Takahuhti is a district in Tampere, Finland. It is located in eastern part of the city, close to Atala, Linnainmaa, Kissanmaa and Messukylä. There are many prehistoric residences and finds in the area. Takahuhti was the largest village in Messukylä from the Middle Ages to the 20th century. The Battle of Tampere was also fought in Takahuhti during the 1918 civil war. The area is dominated by detached houses and there is a school built in 1939.

Historian and professor Unto Salo, has concluded from the ancient discoveries that the village of Takahuhti has been inhabited since the Iron Age and that there were four houses in the village at that time. Four Iron Age cemeteries are known from the village's area of influence, the Kartanonsaari, Kukkoinkivi, Veijanmäki and Pappula cemeteries. According to the 1540 land register, Takahuhti was the largest village in Suur-Pirkkala with 28 houses. Documents show the area as early as 1390, when man named Laurens Takahwktis was the area's observer. The center of the old village of Takahuhti was at the present Ristinarkku district. Takahuhti was annexed to the city of Tampere in connection with the Messukylä municipal association in 1947 and the first town plan was approved in 1952. Takahuhti is mainly a detached house area, but there is also a large apartment building area in the middle of the district.

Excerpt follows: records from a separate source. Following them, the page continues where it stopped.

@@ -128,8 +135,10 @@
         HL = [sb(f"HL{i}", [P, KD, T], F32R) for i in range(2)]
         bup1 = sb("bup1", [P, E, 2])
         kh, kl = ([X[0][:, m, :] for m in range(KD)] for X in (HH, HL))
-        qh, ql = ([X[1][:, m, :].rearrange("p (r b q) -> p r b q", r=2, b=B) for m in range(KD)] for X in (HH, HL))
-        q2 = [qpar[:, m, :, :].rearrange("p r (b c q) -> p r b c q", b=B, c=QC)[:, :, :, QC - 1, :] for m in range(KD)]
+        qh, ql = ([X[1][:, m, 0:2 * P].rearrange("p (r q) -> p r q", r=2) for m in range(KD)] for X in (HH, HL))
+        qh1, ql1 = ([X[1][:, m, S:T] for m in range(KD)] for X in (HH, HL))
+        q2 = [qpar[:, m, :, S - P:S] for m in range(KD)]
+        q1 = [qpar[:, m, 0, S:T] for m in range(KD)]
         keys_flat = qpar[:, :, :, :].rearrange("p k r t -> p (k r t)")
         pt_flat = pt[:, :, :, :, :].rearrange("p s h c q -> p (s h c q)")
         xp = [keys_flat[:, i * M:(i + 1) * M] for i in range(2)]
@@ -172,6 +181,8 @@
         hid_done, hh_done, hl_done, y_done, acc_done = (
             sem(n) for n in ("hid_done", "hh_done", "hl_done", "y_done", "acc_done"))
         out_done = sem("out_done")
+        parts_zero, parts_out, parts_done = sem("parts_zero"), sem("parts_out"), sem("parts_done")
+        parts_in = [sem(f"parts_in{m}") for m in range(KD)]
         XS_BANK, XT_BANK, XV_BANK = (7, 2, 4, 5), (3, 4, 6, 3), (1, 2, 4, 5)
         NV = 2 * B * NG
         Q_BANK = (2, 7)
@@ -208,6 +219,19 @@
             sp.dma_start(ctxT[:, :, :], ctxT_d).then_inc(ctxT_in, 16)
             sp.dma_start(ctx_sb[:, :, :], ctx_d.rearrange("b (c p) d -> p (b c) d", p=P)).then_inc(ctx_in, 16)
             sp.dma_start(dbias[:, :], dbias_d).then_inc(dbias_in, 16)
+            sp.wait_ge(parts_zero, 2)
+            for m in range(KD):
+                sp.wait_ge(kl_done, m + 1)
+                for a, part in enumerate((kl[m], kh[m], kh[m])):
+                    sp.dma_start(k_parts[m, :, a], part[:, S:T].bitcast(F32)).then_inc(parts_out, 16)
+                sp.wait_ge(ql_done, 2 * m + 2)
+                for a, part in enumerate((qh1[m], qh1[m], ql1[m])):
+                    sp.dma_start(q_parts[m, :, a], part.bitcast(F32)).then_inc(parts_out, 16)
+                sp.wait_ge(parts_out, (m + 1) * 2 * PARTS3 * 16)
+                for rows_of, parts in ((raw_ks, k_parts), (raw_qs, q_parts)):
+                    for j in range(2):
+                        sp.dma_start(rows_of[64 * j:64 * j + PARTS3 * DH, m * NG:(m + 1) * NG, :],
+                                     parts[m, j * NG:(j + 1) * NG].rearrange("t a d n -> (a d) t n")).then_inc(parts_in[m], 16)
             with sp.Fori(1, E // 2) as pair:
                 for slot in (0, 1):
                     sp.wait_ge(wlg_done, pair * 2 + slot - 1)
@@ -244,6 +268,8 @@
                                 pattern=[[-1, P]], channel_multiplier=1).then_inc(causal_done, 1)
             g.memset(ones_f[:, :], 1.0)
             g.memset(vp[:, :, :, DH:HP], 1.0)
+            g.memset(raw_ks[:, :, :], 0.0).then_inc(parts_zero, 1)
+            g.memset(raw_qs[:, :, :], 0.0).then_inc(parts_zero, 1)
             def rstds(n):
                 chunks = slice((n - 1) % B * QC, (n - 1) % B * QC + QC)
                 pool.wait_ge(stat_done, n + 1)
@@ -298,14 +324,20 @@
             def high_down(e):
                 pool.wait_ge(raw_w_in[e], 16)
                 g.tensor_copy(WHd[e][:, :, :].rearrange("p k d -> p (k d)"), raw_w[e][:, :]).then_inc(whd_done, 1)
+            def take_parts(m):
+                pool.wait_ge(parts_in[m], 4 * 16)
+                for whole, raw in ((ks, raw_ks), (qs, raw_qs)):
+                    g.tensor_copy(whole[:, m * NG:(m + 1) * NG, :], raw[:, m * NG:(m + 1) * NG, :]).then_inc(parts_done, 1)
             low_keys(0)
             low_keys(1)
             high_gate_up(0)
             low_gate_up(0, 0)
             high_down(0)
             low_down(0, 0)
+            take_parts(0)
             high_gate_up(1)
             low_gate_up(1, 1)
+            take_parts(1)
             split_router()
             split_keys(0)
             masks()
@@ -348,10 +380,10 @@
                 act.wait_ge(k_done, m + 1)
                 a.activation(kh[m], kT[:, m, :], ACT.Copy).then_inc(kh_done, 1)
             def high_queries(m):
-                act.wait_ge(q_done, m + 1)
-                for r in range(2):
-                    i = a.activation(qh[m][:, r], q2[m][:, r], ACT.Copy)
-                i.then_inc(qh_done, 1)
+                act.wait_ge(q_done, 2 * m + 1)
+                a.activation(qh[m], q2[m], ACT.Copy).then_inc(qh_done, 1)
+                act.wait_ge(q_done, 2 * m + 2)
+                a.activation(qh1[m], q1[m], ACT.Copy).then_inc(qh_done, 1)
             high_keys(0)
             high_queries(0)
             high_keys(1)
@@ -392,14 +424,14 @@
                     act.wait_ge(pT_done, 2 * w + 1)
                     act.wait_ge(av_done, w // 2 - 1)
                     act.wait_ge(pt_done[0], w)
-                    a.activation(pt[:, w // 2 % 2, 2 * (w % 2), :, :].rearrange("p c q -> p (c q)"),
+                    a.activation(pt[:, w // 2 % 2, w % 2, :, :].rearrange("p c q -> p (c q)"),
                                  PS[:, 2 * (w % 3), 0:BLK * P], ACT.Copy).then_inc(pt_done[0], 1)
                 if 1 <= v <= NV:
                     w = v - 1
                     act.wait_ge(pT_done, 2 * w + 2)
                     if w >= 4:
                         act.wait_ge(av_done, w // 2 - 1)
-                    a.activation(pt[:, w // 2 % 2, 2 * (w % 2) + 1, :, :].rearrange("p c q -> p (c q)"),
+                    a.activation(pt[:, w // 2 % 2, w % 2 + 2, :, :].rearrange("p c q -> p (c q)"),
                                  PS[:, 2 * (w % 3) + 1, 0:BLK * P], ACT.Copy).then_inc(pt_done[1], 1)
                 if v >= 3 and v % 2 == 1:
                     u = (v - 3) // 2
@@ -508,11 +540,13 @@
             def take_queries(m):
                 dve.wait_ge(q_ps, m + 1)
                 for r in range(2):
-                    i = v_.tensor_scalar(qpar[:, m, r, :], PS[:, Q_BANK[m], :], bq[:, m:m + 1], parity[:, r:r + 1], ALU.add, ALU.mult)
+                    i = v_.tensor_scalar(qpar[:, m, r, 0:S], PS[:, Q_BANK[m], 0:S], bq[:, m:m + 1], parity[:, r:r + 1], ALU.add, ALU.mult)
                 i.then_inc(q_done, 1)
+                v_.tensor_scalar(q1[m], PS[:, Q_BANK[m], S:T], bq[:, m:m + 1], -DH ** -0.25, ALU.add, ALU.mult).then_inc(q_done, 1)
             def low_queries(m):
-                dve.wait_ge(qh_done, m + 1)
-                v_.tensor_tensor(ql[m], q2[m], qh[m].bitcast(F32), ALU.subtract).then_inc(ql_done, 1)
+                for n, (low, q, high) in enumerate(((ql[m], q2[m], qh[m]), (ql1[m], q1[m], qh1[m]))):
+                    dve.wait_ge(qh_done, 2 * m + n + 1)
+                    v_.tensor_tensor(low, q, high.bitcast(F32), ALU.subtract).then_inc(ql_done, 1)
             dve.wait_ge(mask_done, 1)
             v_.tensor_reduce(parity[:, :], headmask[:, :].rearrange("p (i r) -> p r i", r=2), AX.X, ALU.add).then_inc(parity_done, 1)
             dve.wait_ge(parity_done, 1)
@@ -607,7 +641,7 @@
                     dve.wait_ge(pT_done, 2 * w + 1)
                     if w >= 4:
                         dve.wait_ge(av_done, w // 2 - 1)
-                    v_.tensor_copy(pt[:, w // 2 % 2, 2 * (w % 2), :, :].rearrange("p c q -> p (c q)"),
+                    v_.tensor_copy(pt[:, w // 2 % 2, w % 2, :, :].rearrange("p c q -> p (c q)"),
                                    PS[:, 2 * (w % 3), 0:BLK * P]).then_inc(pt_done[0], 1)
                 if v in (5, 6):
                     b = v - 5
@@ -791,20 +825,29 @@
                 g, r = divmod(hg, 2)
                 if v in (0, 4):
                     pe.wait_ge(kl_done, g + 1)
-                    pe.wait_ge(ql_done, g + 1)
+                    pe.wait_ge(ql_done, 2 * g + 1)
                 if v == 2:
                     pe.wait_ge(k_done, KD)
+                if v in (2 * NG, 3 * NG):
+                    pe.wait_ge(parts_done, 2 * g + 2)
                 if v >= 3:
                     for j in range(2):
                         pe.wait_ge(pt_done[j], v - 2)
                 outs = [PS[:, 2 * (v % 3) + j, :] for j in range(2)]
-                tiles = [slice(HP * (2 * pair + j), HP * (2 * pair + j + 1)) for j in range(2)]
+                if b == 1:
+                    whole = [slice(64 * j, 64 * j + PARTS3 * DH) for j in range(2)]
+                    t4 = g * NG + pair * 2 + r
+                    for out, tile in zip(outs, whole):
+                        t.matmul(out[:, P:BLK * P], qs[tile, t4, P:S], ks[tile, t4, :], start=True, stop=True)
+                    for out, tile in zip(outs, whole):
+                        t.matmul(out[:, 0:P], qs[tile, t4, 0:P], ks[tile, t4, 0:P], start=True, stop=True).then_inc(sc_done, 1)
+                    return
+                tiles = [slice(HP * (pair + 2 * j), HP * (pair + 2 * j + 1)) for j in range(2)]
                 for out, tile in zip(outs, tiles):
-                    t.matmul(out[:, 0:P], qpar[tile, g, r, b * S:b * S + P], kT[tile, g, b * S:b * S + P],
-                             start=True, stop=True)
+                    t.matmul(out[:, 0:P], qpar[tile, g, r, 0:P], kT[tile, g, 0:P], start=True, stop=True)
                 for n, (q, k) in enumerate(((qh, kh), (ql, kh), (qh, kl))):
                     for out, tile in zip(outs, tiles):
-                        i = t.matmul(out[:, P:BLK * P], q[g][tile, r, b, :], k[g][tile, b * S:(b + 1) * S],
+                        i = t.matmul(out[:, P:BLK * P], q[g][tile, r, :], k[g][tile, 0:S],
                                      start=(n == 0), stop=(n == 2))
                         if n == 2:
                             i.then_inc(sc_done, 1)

Takahuhti is bordered on the south by the Sampo Highway (Sammon valtatie), on the east by Linnankatu and the eastern boundary of the field to the north and Kirjavaisenkatu and Kourutaltankatu. To the north, the area is bordered by Teiskontie. In the west, the border of Takahuhti runs along Kuusimäenkatu between Kalmonkatu to Kuusemäenrinne and from there along the creek to Huhmaninkatu.

The center of the Takahuhti district is Irjalanaukio, named after Irjala House. The land register of 1540 mentions the farmer Juho Irjaínen. The surname Irjainen comes from the Finnish given name Yrjänä, which was often written in the form of Yrian in 16th century sources. The name goes back to Saint George, who was a popular saint in the late Middle Ages.